It is important to obtain representative histological samples of solid biliopancreatic lesions without a clear indication for resection. The role of new needles in such task is yet to be determined.
To compare performance assessment between 20G double fine needle biopsy (FNB) and conventional 22G fine needle aspiration (FNA) needles for endoscopic ultrasound (EUS)-guided biopsy.
This prospective study examined 20 patients who underwent the random puncture of solid pancreatic lesions with both needles and the analysis of tissue samples by a single pathologist.

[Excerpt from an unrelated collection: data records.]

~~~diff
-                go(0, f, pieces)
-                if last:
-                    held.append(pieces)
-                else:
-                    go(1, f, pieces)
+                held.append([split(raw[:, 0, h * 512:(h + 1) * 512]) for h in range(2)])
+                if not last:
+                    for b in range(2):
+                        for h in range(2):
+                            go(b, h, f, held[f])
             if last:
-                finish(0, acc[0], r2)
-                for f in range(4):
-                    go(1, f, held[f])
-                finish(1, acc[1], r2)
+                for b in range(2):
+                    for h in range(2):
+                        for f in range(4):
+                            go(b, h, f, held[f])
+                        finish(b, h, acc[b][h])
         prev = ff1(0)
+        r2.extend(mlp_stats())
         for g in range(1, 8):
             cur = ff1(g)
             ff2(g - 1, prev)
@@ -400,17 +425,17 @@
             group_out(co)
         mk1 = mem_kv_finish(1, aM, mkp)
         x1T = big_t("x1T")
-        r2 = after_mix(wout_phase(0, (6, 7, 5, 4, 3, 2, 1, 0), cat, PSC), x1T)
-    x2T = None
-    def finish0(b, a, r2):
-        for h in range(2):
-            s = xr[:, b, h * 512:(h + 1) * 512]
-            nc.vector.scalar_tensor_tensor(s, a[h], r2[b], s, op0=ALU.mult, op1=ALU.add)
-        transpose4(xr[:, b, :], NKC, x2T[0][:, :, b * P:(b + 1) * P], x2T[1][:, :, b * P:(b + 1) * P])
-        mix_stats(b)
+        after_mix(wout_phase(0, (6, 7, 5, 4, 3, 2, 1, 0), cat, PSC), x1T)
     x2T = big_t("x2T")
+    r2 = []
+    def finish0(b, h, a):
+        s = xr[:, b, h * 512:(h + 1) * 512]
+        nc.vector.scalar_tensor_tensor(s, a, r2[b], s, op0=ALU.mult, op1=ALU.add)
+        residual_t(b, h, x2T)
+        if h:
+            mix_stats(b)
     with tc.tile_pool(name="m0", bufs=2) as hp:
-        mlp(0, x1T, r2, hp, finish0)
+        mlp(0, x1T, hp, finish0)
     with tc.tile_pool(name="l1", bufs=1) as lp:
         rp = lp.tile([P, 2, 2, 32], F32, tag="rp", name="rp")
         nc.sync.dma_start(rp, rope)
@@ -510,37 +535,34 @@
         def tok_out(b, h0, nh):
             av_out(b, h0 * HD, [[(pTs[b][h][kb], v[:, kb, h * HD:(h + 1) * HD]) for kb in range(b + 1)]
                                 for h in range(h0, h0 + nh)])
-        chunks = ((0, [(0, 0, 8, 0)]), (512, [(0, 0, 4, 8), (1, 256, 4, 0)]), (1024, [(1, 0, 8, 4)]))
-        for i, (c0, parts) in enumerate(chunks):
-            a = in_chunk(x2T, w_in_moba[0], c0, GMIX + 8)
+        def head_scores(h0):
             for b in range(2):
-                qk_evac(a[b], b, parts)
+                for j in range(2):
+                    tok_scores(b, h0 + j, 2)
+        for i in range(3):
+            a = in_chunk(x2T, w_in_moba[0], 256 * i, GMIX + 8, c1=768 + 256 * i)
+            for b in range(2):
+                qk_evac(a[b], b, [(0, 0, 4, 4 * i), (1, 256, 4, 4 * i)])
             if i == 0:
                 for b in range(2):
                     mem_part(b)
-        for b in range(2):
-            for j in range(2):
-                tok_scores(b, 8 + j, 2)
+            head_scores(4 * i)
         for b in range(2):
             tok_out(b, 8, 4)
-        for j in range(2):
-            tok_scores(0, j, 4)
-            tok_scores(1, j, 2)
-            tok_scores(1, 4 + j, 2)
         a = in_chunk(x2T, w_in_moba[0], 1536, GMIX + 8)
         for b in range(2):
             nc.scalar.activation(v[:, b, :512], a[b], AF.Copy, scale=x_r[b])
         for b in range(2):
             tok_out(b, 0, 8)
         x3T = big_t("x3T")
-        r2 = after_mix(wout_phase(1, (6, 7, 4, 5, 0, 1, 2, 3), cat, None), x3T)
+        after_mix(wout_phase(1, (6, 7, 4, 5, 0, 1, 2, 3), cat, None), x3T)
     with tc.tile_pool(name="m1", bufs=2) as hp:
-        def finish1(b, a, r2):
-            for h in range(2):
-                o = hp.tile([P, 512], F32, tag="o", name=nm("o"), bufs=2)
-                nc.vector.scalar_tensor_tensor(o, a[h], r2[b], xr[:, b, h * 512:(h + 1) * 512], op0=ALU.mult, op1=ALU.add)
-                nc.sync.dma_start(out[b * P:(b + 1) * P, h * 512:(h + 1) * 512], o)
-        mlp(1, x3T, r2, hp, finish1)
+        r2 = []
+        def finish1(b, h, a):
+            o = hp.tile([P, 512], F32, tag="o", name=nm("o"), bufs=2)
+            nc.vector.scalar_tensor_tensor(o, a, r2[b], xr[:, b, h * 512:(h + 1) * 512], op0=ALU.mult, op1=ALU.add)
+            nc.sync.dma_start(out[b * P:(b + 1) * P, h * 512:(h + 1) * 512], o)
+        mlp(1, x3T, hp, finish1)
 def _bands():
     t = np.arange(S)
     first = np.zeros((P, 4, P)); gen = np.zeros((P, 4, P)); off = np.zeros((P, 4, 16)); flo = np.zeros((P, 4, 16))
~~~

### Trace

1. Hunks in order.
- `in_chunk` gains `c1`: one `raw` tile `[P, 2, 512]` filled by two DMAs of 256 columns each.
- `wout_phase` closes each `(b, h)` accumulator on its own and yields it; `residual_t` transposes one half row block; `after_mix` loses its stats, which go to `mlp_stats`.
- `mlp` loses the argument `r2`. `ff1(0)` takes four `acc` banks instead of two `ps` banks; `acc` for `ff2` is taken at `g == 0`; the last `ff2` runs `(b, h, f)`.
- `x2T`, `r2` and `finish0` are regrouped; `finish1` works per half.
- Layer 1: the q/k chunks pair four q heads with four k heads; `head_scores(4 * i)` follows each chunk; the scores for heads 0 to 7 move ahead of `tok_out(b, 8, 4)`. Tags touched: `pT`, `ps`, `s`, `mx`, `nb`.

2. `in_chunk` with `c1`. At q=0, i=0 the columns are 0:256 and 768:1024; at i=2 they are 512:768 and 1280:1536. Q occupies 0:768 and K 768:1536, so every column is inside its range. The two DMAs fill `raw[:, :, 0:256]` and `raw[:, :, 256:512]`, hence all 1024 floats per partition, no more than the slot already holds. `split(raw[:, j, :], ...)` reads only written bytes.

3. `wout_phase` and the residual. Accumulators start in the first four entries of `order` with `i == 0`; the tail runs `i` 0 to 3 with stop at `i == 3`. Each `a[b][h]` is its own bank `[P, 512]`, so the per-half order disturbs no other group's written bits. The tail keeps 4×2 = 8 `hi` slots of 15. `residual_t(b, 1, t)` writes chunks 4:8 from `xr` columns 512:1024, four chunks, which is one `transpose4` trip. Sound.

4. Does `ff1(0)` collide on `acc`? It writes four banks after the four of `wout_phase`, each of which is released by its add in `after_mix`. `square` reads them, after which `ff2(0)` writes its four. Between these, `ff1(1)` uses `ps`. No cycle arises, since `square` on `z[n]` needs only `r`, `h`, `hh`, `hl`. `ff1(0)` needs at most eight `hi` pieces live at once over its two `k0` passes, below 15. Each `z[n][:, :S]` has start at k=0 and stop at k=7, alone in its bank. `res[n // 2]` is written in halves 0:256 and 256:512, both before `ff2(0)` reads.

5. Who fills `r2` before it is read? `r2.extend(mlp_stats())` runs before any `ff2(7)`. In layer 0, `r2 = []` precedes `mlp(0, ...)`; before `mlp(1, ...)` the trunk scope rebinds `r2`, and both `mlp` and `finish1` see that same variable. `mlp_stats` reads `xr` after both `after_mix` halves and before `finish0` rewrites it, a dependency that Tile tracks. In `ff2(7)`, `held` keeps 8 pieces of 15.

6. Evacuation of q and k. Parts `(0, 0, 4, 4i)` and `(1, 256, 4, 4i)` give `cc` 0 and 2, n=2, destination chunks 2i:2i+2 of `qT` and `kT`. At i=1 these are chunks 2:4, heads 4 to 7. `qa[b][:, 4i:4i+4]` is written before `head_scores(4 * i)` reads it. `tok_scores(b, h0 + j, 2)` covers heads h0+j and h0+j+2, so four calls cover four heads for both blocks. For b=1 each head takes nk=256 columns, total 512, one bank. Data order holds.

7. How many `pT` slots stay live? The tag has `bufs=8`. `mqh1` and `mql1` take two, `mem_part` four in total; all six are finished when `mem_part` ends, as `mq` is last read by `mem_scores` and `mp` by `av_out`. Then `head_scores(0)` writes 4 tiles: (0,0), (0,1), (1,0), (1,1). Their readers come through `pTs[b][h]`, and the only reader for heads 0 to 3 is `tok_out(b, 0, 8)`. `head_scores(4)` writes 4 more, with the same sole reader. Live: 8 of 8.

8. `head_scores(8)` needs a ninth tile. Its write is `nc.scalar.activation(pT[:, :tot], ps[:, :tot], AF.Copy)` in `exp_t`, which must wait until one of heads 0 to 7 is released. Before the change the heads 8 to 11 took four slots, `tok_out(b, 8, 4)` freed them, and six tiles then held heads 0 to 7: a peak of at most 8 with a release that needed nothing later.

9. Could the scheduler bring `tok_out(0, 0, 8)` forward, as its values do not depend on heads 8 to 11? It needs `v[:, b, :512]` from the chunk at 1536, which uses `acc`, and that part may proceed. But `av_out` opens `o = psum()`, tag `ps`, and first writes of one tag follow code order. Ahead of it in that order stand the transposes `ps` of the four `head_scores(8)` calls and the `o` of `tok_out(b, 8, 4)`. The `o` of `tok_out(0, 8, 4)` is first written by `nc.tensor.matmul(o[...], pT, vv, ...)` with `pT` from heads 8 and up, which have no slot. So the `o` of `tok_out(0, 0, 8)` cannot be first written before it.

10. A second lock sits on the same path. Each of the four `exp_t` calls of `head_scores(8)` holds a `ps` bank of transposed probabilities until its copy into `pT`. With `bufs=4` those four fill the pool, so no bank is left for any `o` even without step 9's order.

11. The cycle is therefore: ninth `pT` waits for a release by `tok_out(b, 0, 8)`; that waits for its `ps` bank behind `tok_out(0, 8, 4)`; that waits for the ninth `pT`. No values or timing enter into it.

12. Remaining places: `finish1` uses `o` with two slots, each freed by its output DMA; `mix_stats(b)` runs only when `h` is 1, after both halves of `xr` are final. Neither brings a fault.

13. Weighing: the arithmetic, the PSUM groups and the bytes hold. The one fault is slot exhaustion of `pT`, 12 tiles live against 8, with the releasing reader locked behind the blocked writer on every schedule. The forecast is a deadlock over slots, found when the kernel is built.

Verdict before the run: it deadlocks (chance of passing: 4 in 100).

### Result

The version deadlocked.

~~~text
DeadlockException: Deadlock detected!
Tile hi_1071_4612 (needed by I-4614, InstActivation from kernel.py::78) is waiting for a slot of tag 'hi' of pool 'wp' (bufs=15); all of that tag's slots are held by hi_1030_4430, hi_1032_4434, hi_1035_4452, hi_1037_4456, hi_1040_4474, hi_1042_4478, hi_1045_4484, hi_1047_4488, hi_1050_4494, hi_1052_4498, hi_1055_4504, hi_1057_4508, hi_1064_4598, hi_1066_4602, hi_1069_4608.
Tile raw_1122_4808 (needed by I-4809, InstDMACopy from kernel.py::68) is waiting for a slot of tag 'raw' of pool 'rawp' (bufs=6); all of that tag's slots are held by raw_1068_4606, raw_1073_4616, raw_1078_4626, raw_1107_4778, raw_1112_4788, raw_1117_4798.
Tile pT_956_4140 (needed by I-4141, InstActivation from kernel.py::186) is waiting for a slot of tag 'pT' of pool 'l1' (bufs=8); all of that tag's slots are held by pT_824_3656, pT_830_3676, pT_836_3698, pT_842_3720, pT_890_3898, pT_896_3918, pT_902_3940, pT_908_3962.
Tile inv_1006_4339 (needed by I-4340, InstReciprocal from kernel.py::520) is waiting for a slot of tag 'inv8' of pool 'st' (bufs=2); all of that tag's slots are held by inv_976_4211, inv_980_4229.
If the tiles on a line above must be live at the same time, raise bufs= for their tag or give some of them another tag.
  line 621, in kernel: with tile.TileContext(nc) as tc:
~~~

The ProCore 20G FNB needle provided more adequate tissue samples (16 vs. 9, p=0.039) with better cellularity quantitative scores (11 vs. 5, p=0.002) and larger diameter of the histological sample (1.51±1.3 mm vs. 0.94±0.55 mm, p=0.032) than the 22G needle. The technical success, puncture difficulty, and sample bleeding were similar between groups. The sensitivity, specificity, and diagnostic accuracy were 88.9%, 100%, and 90% and 77.8%, 100%, and 78.9% for the 20G and 22G needles, respectively.
The samples obtained with the ProCore 20G FNB showed better histological parameters; although there was no difference in the diagnostic performance between the two needles, these findings may improve pathologist performance.